Sejak tahun 1883 hingga 1930, secara historis fotografi awal Boas sudah ada Ekspedisi
Haddon. Pekerjaan awalnya dengan orang Indian Kwakiutl, yang berkontribusi untuk
'pendekatan multimedia' untuk studi antropometrik (juga termasuk pengukuran Kents dan gips
dari bagian tubuh) (Jacknis 1984: 20), memiliki beberapa persamaan dengan Antusiasme Haddon
untuk teknologi baru. Penggunaannya film, terutama untuk merekam asli tari, adalah untuk
menggabungkan bahan-bahan ini sebagai sumber data mentah untuk triangulasi sumber lain
(Griffiths 2002: 306). Meskipun beberapa orang melihat Boas sebagai 'figur ayah di Indonesia
antropologi visual '(Ruby 1980: 7, lihat Jacknis 1984: 51), analisis Jacknis menunjukkan
menyatakan bahwa 'fotografi terperangkap dalam kontradiksi inheren yang didefinisikan 'Kerja
lapangan' Boas (1984: 47). Boas percaya bahwa budaya hanya bisa dipahami secara historis.
Dihabiskan dan dia juga tidak mempercayai visual karena hanya menunjukkan permukaan.

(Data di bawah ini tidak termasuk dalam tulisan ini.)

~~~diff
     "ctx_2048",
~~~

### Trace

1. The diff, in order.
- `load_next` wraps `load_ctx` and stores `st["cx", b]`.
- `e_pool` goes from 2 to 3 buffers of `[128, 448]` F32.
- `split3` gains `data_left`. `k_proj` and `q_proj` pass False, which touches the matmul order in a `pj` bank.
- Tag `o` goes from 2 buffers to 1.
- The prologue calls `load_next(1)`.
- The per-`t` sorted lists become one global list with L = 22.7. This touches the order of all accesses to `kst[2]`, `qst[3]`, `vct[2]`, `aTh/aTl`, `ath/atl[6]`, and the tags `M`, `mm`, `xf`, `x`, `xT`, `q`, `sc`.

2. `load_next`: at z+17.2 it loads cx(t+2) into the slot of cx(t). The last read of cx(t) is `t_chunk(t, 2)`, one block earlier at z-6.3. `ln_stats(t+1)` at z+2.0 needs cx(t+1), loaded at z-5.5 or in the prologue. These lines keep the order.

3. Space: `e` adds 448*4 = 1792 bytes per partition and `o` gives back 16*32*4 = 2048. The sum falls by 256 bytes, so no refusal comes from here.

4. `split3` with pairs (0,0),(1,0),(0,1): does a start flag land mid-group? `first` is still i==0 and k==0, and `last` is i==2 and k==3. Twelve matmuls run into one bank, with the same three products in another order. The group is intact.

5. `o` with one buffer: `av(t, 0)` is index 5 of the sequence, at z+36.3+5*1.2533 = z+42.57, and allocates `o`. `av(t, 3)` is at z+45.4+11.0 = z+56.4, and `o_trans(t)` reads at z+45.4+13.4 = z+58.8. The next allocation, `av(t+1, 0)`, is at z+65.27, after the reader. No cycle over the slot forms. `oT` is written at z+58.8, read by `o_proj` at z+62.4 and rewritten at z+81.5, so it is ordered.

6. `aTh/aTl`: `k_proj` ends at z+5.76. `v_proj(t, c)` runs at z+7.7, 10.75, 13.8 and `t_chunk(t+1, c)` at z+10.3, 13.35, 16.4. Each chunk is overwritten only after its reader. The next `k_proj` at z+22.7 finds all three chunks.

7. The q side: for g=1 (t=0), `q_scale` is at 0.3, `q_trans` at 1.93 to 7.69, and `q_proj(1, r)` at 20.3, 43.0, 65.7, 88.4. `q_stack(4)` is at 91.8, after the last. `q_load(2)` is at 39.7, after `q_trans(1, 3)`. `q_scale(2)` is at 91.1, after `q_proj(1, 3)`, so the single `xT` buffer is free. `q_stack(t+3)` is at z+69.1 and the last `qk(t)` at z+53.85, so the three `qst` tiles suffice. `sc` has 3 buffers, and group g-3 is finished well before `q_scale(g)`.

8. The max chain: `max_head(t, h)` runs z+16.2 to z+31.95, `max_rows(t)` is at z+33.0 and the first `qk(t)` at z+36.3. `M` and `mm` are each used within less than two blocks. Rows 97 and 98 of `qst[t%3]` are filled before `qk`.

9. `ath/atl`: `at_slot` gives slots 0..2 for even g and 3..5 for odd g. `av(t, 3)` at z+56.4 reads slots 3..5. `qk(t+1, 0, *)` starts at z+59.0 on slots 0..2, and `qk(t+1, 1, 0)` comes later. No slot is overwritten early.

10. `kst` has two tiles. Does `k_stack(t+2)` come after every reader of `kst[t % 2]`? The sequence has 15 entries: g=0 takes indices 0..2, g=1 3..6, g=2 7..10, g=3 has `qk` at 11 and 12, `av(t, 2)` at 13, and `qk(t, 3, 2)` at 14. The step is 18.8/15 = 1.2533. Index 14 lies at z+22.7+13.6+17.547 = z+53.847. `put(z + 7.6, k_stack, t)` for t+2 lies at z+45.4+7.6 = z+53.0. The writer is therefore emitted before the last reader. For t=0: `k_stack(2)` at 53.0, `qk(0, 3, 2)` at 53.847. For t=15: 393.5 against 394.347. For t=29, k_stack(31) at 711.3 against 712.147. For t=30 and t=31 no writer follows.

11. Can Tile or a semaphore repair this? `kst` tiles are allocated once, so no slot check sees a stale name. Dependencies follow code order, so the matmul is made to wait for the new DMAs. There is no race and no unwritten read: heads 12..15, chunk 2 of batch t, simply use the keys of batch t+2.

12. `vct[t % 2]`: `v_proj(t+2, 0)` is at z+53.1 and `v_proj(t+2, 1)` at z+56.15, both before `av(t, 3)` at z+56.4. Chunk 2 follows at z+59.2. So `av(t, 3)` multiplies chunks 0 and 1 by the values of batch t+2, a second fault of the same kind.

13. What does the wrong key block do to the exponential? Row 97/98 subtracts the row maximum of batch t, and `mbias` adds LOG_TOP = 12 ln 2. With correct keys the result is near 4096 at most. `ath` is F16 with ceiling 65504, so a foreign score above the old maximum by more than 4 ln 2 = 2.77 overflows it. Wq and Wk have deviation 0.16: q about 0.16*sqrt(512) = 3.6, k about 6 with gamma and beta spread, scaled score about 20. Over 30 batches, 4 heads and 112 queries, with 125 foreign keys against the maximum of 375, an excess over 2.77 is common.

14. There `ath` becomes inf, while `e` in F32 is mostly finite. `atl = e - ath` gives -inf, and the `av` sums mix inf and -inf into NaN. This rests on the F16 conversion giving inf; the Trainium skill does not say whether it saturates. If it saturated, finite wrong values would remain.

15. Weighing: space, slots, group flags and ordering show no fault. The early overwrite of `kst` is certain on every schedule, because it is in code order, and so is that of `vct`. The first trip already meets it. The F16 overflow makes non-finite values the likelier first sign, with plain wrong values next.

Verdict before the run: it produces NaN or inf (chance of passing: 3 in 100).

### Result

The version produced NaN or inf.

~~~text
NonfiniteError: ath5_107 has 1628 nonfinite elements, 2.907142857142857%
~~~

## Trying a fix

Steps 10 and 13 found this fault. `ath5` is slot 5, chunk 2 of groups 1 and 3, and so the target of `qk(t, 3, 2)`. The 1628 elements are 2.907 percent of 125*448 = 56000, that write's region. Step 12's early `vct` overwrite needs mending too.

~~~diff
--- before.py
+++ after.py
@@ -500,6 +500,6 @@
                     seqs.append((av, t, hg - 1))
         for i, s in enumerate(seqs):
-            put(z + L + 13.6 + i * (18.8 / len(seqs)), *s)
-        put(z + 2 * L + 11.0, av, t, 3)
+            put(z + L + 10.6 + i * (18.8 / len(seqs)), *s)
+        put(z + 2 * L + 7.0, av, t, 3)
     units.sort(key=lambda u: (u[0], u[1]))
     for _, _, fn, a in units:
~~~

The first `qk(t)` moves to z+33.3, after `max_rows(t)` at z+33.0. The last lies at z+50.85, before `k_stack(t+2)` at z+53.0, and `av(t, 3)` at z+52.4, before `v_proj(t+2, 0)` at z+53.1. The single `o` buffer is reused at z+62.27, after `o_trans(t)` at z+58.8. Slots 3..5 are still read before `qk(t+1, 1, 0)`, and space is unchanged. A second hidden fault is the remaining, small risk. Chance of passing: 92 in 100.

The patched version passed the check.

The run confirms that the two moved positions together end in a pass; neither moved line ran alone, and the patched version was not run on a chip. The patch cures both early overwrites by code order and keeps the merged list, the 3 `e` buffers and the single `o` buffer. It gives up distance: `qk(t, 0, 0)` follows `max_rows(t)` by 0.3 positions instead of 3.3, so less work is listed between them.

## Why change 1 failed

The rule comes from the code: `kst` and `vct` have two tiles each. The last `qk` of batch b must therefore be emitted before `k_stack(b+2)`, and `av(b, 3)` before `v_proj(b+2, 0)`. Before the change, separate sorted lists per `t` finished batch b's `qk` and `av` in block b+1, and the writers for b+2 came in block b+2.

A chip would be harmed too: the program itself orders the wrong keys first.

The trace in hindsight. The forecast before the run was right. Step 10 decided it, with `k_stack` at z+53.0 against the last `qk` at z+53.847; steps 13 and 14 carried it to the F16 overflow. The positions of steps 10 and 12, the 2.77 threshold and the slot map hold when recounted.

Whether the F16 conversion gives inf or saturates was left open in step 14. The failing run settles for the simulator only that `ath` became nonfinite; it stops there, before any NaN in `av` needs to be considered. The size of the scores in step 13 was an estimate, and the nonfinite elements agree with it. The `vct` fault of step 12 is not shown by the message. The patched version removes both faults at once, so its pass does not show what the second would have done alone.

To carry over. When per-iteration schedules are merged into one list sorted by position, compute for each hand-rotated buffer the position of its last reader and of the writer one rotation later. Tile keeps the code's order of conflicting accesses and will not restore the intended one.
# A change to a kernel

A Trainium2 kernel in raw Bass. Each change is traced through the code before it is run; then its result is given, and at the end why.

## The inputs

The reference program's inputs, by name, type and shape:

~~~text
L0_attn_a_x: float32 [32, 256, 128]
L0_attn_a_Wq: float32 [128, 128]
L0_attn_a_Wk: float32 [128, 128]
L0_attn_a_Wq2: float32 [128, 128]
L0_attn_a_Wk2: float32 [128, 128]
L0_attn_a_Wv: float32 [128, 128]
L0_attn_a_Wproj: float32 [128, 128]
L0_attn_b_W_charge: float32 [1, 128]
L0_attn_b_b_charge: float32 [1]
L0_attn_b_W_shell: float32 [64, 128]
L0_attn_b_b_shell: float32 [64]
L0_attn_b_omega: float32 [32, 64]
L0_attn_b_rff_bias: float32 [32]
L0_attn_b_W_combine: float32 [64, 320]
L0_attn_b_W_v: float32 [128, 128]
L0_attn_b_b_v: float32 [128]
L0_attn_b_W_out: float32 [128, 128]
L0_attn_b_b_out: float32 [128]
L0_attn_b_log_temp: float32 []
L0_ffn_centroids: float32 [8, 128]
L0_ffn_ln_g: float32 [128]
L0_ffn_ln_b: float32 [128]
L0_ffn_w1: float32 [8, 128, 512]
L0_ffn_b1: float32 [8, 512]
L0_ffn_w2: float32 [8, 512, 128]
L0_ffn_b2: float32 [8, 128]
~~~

Di Inggris antropologi sosial antar-perang mencari pengakuan akademis, status, dan
pendanaan dalam konteks yang dibentuk oleh politik khusus dari tahun-tahun antar perang, yang
merupakan ditandai oleh depresi ekonomi dan kerusuhan sosial di dalam negeri dan ekspansi
colonial di luar negeri (Grimshaw 2001: 67–8). Selama periode ini antropologi sosial adalah
didanai dan secara efektif dibangun berdasarkan hubungannya dengan Kolonial Kantor. Pada
1930-an antropolog Inggris didanai untuk melakukan aplikasi studi di koloni (Kuper 1996: 101–
2). Memang, tugas utama Evans Penelitian Pritchard's Nuer - 'untuk menemukan prinsip-prinsip
abadi yang mendasari Nuer pengelompokan teritorial '-' ditentukan oleh Administrasi Anglo-
Mesir '(Hutchinson 1996: 30).
Pada 1990-an arus utama juga tertarik pada pendekatan untuk perwujudan dan
pengalaman sensorik yang dibuktikan secara refleksif dan pendekatan fenomenologis untuk
etnografi visual dan filmis dan tulisannya representasi, dan penekanan pada pengalaman individu
yang abadi karakteristik film observasional. Karena itu dia sarankan visual dan sensori
antropologi mulai mendapatkan popularitas pada 1990-an sebagian sebagai konsekuensi dari
krisis dalam representasi, tetapi juga tentu saja dalam kaitannya dengan sejumlah lainnya
perkembangan teoretis seperti penekanan pada tubuh dan fenomenologi.
Kesimpulan
Pada abad ke dua puluh, antropologi visual telah memantapkan dirinya sebagai salah satu
disiplin ilmu. Namun menjelang akhir abad kedua puluh , terutama dengan karya inovatif para
pembuat film seperti Jean Rouch dan MacDougalls (lihat Grimshaw 2001). Antropologi visual
mulai melepaskan dirinya dari paradigma ilmiah untuk menghasilkan karya yang sedang
subjektif, dan yang menawarkan rute visual baru ke pengetahuan etnografi yang menantang dari
antropologi. Dan ketika memasuki abad kedua puluh satu, krisis representasi dan reflektivitas
yang menyertai kemauan baru untuk terlibat dengan kedua jenis narasi antropologi visual dan
perkembangan teknologi baru telah memberikan visual tempat yang semakin menonjol dalam
penelitian dan representasi antropologis. Dalam situasi ini antropologi visual terus menghasilkan
yang baru, inovatis, refleksif, dan secara teoritis.